Douglas A. Stirling scite author profile

NUF1/SPC110, encoding a nuclear filament‐related protein which is a component of the yeast spindle pole body (SPB), has been identified in a screen designed to isolate genes encoding targets of yeast calmodulin. Spc110p interacts with calmodulin by two different criteria and the calmodulin interacting region has been localized within the C‐terminus of the protein. Point mutations between residues 898 and 917 further define the calmodulin binding site within this region. Mutations in this domain which abolish calmodulin binding in vitro prevent Spc110p function in vivo, demonstrating that calmodulin binding by Spc110p has important functional consequences.

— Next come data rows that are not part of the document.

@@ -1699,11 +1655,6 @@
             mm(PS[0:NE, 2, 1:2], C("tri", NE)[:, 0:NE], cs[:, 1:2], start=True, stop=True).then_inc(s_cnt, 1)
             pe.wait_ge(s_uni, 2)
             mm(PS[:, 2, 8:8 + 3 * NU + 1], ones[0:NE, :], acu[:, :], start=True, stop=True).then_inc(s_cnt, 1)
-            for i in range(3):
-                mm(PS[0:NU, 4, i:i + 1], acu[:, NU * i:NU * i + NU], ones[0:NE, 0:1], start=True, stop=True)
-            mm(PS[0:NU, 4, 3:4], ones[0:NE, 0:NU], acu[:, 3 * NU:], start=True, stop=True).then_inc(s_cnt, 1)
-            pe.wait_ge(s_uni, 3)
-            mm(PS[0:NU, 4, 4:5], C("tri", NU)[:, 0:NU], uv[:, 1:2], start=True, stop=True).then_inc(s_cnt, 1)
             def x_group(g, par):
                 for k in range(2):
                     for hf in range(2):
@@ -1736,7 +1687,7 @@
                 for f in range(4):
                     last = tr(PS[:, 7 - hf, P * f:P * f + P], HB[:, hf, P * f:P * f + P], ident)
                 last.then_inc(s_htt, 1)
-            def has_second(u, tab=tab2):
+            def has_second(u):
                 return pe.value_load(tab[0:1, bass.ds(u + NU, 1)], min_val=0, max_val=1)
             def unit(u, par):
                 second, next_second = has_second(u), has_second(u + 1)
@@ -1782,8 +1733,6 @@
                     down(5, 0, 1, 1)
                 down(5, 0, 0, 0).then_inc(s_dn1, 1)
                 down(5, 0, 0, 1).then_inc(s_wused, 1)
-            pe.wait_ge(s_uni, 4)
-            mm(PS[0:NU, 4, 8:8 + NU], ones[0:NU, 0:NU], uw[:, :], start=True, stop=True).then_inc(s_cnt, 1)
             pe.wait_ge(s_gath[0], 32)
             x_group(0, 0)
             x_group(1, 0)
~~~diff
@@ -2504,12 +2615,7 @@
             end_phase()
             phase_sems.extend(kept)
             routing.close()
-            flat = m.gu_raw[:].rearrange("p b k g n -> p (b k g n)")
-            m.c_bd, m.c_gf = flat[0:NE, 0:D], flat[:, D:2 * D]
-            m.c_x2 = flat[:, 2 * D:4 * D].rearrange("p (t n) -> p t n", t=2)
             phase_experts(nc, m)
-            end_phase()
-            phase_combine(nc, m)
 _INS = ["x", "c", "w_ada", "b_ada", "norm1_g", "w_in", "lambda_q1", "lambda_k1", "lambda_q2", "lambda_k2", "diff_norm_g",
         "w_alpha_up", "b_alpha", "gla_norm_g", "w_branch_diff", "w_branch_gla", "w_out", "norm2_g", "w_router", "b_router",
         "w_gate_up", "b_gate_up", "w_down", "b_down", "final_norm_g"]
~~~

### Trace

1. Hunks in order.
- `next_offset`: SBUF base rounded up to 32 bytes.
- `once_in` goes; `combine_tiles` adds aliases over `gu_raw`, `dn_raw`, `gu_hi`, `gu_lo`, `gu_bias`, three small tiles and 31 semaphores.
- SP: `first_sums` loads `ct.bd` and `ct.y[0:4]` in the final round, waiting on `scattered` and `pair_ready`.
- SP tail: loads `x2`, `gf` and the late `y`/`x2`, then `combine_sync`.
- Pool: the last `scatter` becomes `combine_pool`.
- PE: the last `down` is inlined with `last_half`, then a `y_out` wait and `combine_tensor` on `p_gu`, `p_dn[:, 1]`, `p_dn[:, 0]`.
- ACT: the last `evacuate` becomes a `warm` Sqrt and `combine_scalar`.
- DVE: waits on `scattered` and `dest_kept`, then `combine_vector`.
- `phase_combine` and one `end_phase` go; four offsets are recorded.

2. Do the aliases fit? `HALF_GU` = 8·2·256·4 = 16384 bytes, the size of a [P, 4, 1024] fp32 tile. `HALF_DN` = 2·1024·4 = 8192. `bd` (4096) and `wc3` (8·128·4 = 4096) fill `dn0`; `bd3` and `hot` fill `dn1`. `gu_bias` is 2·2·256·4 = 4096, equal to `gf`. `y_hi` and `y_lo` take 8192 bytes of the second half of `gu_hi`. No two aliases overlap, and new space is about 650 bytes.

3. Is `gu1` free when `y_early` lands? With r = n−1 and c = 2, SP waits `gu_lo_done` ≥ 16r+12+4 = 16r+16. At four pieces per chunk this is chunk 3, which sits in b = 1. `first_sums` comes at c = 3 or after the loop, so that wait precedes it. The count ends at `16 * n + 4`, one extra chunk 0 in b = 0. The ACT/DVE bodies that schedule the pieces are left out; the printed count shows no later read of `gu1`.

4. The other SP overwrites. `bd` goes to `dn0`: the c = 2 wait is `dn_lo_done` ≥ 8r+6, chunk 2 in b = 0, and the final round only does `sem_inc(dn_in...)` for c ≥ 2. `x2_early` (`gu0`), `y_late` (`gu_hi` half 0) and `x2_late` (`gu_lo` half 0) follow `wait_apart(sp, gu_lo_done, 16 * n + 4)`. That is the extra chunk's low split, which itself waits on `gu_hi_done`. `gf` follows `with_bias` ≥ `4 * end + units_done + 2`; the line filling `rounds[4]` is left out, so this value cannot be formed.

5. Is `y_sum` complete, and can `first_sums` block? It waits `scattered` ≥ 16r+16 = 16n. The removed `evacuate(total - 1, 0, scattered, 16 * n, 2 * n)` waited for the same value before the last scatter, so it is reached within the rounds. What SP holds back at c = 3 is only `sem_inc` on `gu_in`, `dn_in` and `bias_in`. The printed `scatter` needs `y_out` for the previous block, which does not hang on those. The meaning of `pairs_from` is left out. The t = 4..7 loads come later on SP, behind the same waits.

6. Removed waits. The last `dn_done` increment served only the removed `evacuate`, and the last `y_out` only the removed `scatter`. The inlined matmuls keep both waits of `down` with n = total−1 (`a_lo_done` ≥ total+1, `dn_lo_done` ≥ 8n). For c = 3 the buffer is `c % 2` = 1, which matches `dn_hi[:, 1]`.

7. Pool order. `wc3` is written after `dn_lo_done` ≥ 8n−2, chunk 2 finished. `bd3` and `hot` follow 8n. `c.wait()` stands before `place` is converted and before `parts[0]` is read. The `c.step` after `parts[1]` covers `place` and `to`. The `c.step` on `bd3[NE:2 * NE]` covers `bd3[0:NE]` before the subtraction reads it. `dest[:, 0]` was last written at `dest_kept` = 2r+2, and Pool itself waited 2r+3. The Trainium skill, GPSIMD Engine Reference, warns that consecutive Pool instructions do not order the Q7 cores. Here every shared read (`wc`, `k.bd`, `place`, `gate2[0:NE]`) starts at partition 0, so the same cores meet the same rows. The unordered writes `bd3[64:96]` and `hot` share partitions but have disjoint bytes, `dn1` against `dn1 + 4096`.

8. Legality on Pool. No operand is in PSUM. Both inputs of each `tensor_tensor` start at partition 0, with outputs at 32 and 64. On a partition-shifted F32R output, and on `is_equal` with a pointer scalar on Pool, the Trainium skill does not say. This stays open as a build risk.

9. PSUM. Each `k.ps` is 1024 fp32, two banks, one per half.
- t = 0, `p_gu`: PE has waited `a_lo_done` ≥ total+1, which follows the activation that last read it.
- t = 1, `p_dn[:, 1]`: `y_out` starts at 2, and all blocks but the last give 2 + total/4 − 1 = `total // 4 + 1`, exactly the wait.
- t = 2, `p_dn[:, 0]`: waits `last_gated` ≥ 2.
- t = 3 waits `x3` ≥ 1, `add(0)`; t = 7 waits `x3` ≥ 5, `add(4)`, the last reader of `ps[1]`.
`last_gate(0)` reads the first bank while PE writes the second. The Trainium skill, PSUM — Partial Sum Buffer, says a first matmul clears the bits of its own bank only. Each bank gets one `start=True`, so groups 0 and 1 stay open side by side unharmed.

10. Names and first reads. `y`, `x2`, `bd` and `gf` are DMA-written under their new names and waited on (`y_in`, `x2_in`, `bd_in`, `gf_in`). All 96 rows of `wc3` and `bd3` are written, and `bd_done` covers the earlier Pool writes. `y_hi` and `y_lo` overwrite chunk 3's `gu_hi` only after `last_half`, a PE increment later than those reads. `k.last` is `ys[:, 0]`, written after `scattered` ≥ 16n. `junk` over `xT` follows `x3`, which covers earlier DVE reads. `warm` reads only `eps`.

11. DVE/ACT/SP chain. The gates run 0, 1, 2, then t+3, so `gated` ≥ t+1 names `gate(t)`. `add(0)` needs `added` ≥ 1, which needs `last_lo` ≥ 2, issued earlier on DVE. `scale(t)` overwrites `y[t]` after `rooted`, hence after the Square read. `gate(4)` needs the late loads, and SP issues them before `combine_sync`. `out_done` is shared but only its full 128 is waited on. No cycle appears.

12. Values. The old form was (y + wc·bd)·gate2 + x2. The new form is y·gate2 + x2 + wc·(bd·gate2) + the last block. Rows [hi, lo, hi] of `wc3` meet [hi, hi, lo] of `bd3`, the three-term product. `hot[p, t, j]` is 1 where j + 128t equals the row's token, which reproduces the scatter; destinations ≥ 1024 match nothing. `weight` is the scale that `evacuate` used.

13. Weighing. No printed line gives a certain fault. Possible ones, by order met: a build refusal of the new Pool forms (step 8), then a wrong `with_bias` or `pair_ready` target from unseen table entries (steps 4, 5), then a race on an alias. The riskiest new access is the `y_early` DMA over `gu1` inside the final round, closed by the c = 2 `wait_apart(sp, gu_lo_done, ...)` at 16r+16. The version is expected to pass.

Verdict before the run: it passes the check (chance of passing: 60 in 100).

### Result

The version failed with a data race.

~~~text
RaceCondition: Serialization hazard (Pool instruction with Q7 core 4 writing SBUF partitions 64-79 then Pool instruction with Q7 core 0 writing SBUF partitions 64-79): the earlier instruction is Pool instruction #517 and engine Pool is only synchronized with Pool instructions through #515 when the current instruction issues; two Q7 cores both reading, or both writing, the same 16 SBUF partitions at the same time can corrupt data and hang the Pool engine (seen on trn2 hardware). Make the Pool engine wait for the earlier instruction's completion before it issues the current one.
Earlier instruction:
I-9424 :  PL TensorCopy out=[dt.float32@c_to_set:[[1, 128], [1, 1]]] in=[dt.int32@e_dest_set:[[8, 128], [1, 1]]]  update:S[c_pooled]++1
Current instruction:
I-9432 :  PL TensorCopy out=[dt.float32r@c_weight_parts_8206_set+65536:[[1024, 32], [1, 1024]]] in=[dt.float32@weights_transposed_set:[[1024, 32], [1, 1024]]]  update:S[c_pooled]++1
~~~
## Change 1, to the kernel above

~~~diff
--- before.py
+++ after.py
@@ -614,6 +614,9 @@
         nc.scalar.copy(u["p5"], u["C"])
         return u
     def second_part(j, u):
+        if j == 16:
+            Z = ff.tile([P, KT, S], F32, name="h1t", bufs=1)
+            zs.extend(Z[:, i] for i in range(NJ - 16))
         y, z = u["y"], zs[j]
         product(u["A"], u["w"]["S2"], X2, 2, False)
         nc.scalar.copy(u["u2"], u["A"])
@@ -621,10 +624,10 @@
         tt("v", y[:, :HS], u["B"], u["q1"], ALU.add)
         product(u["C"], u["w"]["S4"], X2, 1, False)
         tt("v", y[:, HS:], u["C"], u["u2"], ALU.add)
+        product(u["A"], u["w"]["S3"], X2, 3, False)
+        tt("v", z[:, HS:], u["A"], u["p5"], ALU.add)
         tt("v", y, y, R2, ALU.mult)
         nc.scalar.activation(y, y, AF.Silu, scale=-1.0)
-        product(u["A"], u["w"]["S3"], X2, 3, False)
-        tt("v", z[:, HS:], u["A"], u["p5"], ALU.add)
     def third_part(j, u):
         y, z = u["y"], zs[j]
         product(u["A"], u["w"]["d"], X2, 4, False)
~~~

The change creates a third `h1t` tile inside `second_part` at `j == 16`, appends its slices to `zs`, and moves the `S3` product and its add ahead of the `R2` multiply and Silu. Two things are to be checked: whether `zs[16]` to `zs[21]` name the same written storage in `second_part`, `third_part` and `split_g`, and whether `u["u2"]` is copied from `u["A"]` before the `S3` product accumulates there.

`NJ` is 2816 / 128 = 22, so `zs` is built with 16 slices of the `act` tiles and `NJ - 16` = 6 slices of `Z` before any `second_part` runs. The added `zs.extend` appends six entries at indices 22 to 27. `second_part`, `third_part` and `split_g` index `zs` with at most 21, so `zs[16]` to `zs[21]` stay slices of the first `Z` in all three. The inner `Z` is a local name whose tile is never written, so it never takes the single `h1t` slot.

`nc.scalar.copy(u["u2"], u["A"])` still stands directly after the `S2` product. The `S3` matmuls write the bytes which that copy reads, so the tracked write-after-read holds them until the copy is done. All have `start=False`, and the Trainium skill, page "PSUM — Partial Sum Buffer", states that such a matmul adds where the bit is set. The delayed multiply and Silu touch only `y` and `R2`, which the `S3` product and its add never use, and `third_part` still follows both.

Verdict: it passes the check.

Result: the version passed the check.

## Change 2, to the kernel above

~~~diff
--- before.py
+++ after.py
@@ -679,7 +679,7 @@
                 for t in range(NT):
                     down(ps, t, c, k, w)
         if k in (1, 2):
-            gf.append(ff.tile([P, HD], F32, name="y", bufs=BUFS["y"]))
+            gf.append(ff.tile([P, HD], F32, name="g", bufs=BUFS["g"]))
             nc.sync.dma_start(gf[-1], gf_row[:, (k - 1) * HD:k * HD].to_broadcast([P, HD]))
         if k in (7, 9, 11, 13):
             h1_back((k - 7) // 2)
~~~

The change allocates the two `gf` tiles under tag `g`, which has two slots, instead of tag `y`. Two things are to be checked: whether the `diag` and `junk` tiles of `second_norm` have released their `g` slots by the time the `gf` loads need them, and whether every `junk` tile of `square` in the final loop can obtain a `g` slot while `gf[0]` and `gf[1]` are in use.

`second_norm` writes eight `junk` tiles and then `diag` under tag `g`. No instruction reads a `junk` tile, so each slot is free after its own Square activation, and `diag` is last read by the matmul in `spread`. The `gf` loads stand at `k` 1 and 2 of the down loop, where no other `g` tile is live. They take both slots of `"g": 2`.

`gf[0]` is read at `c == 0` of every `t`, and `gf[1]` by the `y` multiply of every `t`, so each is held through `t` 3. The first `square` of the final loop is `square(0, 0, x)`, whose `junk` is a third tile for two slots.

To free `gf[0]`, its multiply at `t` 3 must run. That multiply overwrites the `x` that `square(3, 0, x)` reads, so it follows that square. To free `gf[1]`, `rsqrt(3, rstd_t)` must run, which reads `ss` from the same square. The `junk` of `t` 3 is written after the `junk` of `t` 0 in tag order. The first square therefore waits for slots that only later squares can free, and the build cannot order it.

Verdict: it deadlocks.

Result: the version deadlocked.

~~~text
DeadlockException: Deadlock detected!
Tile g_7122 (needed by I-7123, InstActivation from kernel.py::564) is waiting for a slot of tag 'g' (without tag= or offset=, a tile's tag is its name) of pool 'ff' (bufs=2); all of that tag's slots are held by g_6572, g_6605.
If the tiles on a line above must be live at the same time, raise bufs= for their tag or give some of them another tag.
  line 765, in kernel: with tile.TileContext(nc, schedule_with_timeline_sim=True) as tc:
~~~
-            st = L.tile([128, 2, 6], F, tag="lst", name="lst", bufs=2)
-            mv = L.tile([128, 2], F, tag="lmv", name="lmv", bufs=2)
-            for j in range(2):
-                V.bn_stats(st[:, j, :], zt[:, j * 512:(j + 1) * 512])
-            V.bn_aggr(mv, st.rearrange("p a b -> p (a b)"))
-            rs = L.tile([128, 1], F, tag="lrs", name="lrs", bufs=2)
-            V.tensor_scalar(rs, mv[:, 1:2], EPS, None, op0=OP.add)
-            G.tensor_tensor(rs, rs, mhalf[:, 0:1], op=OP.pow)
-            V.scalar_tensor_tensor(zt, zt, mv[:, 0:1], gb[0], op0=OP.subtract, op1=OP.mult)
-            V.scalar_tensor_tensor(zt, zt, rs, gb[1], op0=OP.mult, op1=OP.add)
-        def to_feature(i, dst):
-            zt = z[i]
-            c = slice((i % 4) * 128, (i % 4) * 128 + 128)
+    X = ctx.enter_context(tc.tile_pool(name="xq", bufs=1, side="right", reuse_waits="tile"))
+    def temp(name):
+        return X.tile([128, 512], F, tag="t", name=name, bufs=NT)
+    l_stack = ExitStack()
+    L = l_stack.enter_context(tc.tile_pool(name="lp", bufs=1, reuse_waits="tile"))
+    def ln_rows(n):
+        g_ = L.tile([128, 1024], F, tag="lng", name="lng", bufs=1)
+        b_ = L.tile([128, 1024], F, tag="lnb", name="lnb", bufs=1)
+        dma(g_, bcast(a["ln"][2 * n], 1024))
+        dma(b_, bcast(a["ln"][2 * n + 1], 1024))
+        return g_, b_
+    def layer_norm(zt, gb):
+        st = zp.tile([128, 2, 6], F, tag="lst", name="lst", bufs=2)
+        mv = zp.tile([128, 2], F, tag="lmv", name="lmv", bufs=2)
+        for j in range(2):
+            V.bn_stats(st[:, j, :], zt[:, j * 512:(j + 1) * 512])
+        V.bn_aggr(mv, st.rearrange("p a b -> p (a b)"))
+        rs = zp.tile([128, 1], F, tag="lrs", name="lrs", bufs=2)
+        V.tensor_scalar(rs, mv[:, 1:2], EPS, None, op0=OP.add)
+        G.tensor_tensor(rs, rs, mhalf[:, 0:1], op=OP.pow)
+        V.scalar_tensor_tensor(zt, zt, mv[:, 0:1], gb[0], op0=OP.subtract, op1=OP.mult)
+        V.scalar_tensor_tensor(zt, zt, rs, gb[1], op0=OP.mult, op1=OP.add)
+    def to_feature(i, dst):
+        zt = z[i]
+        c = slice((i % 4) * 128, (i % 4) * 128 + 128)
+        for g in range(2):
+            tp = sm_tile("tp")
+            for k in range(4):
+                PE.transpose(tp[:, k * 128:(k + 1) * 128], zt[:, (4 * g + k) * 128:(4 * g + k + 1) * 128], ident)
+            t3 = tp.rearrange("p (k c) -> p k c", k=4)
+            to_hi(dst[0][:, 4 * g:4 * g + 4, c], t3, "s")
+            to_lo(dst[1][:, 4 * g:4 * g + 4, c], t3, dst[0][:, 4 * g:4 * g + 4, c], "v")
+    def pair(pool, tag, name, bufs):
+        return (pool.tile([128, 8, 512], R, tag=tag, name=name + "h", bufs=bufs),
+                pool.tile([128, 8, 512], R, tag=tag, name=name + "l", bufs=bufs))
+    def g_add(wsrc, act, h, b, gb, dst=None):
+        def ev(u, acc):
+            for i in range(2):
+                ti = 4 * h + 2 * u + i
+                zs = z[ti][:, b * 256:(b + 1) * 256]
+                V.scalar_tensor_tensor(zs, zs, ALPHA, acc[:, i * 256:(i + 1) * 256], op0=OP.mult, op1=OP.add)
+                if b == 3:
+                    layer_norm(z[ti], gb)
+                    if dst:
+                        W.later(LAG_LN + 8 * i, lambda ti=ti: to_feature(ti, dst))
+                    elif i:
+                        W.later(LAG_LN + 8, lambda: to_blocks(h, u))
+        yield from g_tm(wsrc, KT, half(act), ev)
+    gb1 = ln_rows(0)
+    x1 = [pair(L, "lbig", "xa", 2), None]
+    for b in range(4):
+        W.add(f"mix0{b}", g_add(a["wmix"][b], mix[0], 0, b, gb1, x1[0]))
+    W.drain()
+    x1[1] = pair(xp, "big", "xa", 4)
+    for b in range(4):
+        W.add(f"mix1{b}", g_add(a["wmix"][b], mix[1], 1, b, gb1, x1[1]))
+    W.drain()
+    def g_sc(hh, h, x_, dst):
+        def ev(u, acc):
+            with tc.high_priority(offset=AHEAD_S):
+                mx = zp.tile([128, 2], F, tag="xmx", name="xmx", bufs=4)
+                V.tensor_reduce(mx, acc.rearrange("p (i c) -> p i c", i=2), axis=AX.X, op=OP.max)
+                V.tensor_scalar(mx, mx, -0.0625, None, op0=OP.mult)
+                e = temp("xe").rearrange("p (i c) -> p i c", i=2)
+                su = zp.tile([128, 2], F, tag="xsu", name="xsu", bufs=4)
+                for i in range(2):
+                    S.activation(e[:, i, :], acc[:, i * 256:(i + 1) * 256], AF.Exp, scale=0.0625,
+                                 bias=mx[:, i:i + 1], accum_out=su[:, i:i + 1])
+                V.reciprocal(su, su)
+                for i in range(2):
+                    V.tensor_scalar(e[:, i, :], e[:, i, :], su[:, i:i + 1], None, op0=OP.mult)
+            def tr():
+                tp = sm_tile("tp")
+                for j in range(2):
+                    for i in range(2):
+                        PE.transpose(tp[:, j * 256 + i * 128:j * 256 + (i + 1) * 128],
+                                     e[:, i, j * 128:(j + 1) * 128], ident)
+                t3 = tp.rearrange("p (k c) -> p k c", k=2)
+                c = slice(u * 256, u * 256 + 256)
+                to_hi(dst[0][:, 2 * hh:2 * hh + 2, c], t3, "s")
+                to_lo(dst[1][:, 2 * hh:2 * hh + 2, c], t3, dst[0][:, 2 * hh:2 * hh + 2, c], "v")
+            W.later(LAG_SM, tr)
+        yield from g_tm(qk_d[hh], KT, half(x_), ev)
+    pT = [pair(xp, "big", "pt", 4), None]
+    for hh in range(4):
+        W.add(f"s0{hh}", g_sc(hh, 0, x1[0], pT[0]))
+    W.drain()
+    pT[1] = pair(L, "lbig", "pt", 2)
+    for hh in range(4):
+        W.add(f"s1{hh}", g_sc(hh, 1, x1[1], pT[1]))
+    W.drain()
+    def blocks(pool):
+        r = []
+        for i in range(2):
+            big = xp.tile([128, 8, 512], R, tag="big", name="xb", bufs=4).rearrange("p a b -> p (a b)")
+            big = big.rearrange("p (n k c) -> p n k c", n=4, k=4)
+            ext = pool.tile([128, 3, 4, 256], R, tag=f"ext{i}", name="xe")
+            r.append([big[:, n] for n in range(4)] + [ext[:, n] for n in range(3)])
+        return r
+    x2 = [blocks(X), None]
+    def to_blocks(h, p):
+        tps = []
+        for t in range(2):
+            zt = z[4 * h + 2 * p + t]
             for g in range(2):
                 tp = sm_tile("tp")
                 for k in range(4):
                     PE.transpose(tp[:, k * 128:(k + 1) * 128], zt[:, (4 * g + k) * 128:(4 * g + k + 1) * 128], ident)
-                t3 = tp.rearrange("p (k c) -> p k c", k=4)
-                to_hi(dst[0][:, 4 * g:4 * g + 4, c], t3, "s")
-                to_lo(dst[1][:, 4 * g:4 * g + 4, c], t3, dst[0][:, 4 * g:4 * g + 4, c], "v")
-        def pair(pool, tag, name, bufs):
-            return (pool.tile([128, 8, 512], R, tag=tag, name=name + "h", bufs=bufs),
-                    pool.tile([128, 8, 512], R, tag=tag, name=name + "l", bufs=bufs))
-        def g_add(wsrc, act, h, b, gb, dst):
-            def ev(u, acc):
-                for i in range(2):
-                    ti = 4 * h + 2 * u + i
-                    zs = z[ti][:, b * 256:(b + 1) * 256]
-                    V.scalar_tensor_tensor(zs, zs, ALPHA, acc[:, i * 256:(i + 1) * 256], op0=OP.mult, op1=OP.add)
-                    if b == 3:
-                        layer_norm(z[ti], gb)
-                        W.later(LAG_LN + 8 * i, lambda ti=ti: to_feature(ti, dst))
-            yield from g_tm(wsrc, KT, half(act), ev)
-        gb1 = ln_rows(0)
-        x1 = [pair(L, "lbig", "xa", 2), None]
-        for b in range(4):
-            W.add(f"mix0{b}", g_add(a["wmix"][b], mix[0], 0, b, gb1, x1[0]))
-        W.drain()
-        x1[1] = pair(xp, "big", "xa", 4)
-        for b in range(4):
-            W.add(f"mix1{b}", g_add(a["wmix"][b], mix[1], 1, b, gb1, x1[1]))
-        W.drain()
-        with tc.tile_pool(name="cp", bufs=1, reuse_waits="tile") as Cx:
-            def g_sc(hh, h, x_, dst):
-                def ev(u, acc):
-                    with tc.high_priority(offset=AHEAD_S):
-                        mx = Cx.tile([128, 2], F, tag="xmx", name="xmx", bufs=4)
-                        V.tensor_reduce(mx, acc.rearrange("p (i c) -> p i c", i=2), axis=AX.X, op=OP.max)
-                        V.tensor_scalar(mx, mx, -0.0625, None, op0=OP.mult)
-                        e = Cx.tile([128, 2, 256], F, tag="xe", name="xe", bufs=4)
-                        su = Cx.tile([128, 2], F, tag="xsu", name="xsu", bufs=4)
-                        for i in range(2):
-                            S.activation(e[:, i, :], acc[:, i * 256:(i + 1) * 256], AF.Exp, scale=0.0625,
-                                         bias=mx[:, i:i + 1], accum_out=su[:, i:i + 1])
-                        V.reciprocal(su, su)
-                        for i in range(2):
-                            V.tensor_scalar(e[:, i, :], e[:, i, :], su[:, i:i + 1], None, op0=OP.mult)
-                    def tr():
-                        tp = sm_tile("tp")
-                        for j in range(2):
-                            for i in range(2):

In keeping with a role for calmodulin in Spc110p function, we show that calmodulin localizes to the yeast SPB when cells are prepared under appropriate conditions. Non‐functional mutant Spc110 proteins which cannot bind calmodulin are present at lowered steady‐state levels in the cell; when their level is increased by elevated gene dosage, partial recovery of Spc110p function is seen. Overexpression of calmodulin suppresses the defect(s) associated with the mutant Spc110 proteins, supporting the notion that Spc110p stability is a consequence of its ability to bind calmodulin and pointing to a direct role for calmodulin in Spc110p function.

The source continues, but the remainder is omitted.